By Rebecca Bryan and Janice M. Beitz, Wound Management & Prevention, October 2019

Abstract

Adverse childhood experiences (ACEs) biologically embed by altering brain development and influencing epigenetic mechanisms. These experiences may generate health risk factors.

Purpose: A literature review was conducted to compare ACE-generated health risk factors with risk factors for wound development and aberrant healing, as well as to identify a gap in literature regarding critical connections between ACEs, chronic illness, and wound development/healing, with associated practice implications.

Methodology: A literature search of English-language articles was conducted using the Cumulative Index of Nursing and Allied Health Literature, MEDLINE, and PubMed using the search terms adverse childhood experiences, adults, wounds, chronic disease or illness, and epigenetics. The searches yielded 561 publications regarding ACEs, chronic illness or disease, and adult; 182 for ACEs; and 547 for epigenetics and wounds. Abstracts were reviewed to remove duplicates and studies with participants who were <18 years old. Publications were reviewed for salience; those discussing the biologic plausibility of ACEs contributing to adult illnesses and associated wound development and healing were reviewed for inclusion.

Results: Sixty-eight (68) publications were found appropriate for review and included population-based studies; literature reviews; epidemiologic data; meta-analyses; and systematic, cross-sectional, observational, and prospective studies as singular or mixed methods designs. A substantial overlap was found in terms of risk factors generated by ACE exposure and risk factors for wound development/healing, as was a gap in the literature regarding this relationship. Epigenetic mechanisms and altered brain development are implicated in processes through which childhood adversity erodes human health.

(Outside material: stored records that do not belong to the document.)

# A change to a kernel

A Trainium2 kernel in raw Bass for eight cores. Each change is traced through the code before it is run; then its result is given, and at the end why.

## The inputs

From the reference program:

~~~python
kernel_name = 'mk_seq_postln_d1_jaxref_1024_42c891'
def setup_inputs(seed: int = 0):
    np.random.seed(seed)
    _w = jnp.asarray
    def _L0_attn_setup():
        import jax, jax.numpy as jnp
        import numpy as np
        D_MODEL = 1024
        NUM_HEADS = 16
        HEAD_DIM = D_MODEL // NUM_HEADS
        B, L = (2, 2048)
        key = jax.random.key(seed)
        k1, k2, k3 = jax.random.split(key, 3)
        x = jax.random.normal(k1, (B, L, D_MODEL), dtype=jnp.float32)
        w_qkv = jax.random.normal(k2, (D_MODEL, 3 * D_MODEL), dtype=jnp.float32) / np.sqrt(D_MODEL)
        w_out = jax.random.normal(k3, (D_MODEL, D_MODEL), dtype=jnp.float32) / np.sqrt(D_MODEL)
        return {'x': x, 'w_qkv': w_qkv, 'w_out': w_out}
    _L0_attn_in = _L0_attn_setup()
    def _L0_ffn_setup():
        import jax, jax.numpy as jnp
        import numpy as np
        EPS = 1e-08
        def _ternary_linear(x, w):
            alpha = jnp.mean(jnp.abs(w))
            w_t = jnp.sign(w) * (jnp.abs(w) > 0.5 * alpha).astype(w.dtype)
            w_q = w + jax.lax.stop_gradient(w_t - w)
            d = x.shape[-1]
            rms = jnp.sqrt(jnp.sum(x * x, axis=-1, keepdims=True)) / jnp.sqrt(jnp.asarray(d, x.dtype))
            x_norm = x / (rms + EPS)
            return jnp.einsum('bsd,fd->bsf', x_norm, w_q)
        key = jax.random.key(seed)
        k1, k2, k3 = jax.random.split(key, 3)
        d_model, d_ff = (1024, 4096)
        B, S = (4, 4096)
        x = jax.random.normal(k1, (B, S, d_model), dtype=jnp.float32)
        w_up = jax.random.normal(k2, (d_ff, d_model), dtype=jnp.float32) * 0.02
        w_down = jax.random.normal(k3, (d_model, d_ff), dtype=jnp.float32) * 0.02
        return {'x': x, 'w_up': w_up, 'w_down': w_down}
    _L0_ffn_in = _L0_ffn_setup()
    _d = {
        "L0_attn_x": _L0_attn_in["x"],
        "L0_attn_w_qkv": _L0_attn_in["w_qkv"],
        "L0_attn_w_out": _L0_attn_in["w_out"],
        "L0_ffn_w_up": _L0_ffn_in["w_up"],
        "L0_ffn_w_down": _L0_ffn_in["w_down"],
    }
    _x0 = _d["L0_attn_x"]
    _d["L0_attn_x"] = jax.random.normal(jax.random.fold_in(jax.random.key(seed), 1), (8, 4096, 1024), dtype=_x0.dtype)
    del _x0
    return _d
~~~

Conclusion: Adult health risks as a result of exposure to ACEs and critical connections with risks for wound development and disrupted wound healing via epigenetic influences are recognized in the literature. Practice implications include considering screening for the risk factor of ACEs exposure in adult patients to identify this additional risk factor and practicing patient-centered, trauma-informed care. Further research into the integrative roles of these factors is warranted.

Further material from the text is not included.